Stored dataset items
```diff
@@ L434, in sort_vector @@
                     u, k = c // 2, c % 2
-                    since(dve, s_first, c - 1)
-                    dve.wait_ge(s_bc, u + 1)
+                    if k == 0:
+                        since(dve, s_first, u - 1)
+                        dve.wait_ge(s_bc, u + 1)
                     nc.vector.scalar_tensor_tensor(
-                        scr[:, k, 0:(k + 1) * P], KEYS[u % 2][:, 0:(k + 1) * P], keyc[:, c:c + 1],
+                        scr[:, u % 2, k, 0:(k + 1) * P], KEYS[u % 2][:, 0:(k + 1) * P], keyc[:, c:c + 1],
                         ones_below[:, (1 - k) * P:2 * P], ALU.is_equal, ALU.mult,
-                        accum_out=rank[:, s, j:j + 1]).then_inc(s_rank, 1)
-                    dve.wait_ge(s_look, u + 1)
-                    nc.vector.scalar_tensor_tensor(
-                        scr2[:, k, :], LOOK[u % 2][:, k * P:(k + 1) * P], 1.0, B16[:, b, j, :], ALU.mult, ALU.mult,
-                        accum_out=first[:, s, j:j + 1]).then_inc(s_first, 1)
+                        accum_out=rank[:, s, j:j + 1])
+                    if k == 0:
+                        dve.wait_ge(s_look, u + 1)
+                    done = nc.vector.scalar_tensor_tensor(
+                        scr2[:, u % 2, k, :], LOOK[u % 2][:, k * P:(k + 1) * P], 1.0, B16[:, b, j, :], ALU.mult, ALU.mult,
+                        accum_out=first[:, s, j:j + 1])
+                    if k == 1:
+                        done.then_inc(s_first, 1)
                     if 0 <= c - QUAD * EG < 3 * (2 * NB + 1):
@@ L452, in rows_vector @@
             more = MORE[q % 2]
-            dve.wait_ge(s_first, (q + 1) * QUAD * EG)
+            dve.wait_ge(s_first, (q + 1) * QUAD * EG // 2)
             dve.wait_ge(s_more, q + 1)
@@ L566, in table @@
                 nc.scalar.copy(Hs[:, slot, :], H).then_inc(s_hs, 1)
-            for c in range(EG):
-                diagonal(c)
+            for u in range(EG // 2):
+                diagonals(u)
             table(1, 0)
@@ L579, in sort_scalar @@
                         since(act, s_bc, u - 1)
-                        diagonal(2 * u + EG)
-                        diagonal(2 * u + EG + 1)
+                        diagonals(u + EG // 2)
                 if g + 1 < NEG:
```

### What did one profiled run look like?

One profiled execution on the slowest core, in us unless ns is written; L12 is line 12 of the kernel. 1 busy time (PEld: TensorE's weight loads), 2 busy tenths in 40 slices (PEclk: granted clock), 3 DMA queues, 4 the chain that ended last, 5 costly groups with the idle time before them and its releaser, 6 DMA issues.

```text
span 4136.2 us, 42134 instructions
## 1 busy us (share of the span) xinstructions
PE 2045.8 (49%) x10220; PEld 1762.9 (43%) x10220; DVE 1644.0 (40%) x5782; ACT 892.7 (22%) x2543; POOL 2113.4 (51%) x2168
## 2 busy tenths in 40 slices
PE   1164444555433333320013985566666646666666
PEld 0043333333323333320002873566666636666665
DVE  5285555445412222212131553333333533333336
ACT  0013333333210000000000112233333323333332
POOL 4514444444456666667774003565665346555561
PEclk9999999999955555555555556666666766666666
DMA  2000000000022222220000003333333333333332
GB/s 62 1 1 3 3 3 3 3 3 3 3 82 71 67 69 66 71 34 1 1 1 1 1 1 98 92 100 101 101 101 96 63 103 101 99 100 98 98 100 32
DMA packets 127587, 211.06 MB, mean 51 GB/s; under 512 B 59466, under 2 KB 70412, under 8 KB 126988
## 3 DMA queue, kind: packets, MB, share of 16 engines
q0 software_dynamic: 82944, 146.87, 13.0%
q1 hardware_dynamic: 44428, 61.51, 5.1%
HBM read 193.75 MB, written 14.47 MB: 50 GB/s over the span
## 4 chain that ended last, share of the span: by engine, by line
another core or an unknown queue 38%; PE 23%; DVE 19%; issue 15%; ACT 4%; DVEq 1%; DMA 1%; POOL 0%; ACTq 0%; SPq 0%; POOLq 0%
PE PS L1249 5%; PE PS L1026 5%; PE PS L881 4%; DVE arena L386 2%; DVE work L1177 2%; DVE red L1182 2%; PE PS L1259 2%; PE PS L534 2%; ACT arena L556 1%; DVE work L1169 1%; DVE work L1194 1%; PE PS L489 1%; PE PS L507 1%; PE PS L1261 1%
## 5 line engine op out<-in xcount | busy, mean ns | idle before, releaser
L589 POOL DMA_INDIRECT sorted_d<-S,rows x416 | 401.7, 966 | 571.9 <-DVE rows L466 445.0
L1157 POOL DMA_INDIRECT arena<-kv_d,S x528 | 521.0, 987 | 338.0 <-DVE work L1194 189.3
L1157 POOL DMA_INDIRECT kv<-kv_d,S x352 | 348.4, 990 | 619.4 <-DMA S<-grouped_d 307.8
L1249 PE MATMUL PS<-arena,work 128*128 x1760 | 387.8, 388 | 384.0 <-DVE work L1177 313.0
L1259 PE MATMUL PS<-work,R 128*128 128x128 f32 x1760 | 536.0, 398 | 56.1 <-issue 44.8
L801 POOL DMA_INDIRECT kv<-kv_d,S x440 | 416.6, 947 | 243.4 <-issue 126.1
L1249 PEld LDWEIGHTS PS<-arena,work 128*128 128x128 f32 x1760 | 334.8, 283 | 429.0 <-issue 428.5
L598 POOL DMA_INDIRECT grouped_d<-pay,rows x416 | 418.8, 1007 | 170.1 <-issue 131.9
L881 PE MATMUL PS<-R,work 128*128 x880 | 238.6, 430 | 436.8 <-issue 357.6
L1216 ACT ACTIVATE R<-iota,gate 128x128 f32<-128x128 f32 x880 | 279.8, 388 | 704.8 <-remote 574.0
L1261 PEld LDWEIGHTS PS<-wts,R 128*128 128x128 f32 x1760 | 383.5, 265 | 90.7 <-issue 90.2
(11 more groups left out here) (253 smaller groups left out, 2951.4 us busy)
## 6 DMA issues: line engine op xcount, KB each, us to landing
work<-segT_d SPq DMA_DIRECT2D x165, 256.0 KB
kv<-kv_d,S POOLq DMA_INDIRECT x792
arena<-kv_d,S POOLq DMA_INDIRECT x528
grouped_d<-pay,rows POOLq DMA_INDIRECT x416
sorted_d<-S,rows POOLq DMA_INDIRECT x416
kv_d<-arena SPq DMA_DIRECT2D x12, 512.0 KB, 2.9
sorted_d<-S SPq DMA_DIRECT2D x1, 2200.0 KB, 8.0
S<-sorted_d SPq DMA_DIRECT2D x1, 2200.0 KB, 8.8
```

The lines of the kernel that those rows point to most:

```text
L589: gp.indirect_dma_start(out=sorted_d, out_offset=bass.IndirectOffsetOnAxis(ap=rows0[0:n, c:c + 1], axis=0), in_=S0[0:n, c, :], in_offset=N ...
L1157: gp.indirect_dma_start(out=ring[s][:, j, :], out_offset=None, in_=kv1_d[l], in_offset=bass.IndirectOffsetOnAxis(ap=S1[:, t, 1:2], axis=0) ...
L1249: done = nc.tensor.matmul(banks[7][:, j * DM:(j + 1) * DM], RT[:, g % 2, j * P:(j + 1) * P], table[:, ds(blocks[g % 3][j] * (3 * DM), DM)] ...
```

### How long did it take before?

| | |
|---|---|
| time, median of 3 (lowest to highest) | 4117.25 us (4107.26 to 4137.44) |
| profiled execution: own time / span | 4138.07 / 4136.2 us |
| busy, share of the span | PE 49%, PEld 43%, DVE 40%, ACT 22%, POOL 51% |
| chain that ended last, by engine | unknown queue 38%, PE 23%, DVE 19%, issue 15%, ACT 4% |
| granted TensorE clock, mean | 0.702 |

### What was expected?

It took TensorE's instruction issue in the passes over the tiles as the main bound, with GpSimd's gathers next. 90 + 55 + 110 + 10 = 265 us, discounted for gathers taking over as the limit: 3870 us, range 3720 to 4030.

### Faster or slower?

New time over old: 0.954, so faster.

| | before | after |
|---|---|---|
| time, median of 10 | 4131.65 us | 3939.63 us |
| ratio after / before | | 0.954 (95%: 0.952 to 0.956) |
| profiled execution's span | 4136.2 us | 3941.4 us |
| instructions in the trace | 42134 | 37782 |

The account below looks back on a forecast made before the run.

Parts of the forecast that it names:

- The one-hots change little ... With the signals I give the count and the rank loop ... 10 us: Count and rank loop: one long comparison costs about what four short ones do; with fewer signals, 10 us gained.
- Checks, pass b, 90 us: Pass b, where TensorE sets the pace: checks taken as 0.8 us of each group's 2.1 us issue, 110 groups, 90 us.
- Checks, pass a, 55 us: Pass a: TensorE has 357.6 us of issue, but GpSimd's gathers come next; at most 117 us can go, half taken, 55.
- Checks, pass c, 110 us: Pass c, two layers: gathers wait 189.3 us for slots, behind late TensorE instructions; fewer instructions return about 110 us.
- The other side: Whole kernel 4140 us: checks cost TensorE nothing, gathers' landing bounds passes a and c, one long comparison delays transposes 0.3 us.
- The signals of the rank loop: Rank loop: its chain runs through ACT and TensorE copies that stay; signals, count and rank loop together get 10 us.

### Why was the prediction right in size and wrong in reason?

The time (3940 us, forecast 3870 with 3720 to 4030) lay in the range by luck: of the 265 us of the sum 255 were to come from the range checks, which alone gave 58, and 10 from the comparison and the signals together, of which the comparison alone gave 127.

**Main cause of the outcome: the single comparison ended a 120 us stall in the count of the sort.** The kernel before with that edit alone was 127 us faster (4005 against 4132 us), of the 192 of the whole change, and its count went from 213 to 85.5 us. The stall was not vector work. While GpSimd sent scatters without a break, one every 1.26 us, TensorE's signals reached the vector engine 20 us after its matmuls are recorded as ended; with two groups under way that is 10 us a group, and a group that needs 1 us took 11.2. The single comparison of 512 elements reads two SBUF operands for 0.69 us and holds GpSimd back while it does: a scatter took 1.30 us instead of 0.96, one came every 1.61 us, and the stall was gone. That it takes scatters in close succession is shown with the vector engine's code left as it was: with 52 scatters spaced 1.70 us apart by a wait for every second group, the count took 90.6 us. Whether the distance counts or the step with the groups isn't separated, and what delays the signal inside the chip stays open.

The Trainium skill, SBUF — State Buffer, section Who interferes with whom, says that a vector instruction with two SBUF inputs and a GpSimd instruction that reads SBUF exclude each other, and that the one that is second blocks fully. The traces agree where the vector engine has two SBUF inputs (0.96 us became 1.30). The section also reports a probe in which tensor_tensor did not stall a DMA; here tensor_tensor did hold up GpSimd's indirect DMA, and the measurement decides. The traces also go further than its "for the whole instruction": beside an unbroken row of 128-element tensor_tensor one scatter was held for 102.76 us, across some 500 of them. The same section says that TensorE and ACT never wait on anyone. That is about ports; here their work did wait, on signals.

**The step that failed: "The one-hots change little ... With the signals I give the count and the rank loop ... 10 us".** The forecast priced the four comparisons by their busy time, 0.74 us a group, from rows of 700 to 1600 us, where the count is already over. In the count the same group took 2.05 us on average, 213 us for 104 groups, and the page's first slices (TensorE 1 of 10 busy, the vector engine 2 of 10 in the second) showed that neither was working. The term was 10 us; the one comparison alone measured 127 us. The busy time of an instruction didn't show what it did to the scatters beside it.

- **YOUR ASSIGNMENT**
Of all the lines in the entries, count those with the string "POOLq", and report only that number.

- **EXERCISE ANSWER**
5